MC4 – Learning Mappings via Symbolic, Probabilistic, and Connectionist Modeling

Lecturer: Afsaneh Fazly
Fields: Machine Learning, Cognitive Modelling, Language Acquisition

Content

In session 1, we cover the basics of several mapping (association) problems, including theoretically important challenges such as the acquisition of word meanings in young children, as well as applied settings such as learning multimodal or multilingual representations.

Session 2 focuses on the early approaches applied to a mapping problem, including symbolic and probabilistic methods.

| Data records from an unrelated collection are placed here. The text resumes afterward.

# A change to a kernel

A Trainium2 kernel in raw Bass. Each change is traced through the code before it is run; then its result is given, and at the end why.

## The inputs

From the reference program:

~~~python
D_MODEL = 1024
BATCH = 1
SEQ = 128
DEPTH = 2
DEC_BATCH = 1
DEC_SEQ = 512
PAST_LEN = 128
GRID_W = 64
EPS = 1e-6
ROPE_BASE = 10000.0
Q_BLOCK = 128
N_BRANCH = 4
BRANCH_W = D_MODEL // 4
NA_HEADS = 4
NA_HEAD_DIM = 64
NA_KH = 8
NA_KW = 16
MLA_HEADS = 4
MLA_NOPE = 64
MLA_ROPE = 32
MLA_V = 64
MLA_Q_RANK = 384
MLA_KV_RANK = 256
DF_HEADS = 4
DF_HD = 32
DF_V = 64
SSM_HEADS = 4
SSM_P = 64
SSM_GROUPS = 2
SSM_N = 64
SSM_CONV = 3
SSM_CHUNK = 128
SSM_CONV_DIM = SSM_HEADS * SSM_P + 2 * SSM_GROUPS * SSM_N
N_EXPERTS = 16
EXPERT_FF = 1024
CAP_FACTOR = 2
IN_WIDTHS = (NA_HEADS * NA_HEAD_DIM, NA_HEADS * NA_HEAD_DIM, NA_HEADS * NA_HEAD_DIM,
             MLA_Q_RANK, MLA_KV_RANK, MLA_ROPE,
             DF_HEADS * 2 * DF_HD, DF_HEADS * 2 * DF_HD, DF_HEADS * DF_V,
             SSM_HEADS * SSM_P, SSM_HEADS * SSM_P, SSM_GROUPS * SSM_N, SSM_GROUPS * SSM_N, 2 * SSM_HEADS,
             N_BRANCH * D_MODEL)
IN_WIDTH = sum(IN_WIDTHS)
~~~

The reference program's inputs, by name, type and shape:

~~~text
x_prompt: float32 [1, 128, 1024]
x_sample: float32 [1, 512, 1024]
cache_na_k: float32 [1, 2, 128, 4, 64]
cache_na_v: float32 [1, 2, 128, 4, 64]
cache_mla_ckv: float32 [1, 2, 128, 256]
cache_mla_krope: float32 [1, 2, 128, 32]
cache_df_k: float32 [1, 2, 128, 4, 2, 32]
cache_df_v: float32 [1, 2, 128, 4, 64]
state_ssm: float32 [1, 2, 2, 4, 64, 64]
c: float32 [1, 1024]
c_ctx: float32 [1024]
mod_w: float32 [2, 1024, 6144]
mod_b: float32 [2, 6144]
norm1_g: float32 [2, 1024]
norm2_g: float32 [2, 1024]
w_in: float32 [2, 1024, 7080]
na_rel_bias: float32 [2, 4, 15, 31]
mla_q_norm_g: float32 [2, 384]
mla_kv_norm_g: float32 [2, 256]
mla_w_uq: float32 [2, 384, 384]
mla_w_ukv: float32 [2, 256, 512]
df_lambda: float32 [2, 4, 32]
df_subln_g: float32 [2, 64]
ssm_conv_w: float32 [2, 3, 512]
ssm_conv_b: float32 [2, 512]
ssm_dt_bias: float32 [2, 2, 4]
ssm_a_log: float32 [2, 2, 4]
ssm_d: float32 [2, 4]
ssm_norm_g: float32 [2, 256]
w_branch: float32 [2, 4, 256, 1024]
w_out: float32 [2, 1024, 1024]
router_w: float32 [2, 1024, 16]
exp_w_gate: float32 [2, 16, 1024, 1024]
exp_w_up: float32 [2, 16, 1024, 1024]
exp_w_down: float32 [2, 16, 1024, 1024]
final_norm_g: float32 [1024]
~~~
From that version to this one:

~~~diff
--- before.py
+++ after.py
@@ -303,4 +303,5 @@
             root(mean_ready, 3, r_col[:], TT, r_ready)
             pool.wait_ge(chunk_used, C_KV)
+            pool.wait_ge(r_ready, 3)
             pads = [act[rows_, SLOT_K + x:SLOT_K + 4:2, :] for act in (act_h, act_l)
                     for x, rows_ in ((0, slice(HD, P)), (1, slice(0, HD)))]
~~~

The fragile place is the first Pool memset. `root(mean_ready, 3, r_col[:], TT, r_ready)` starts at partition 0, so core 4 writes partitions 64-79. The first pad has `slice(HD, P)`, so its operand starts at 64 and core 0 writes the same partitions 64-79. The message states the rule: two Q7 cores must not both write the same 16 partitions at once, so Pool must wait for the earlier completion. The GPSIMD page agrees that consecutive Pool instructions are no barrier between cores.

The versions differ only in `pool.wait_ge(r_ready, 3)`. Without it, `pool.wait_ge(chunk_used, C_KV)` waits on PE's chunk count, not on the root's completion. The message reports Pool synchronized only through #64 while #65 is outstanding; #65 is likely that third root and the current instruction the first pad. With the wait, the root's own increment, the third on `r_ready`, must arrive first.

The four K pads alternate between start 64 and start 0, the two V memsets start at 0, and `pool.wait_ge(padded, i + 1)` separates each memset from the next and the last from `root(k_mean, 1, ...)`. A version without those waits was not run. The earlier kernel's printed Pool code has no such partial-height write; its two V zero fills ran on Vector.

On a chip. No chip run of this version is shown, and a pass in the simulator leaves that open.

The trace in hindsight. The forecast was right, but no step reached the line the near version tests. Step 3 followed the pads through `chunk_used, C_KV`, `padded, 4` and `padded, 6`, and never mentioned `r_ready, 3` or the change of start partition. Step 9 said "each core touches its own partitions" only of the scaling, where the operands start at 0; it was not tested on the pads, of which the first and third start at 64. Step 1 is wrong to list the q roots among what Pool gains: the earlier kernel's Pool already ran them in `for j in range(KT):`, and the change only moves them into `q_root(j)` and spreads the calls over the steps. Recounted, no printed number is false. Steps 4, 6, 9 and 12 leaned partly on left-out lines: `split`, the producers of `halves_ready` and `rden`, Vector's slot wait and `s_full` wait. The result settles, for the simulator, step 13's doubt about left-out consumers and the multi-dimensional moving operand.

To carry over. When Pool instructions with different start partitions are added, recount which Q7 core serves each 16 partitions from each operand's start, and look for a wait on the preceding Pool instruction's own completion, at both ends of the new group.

Session 3 covers the more recent techniques (linear transformations and deep learning), in the context of several mapping problems, such as learning multimodal and multilingual mappings.

Objectives

The objective is to cover three different approaches applied to the same problem of learning mappings across modalities (e.g., learning the meanings of words, learning mappings between audio/words and image/video segments, learning multilingual representations, etc.).

Literature

J.M. Siskind (1995). Grounding Language in PerceptionArtificial Intelligence Review, 8:371-391, 1995. [LINK]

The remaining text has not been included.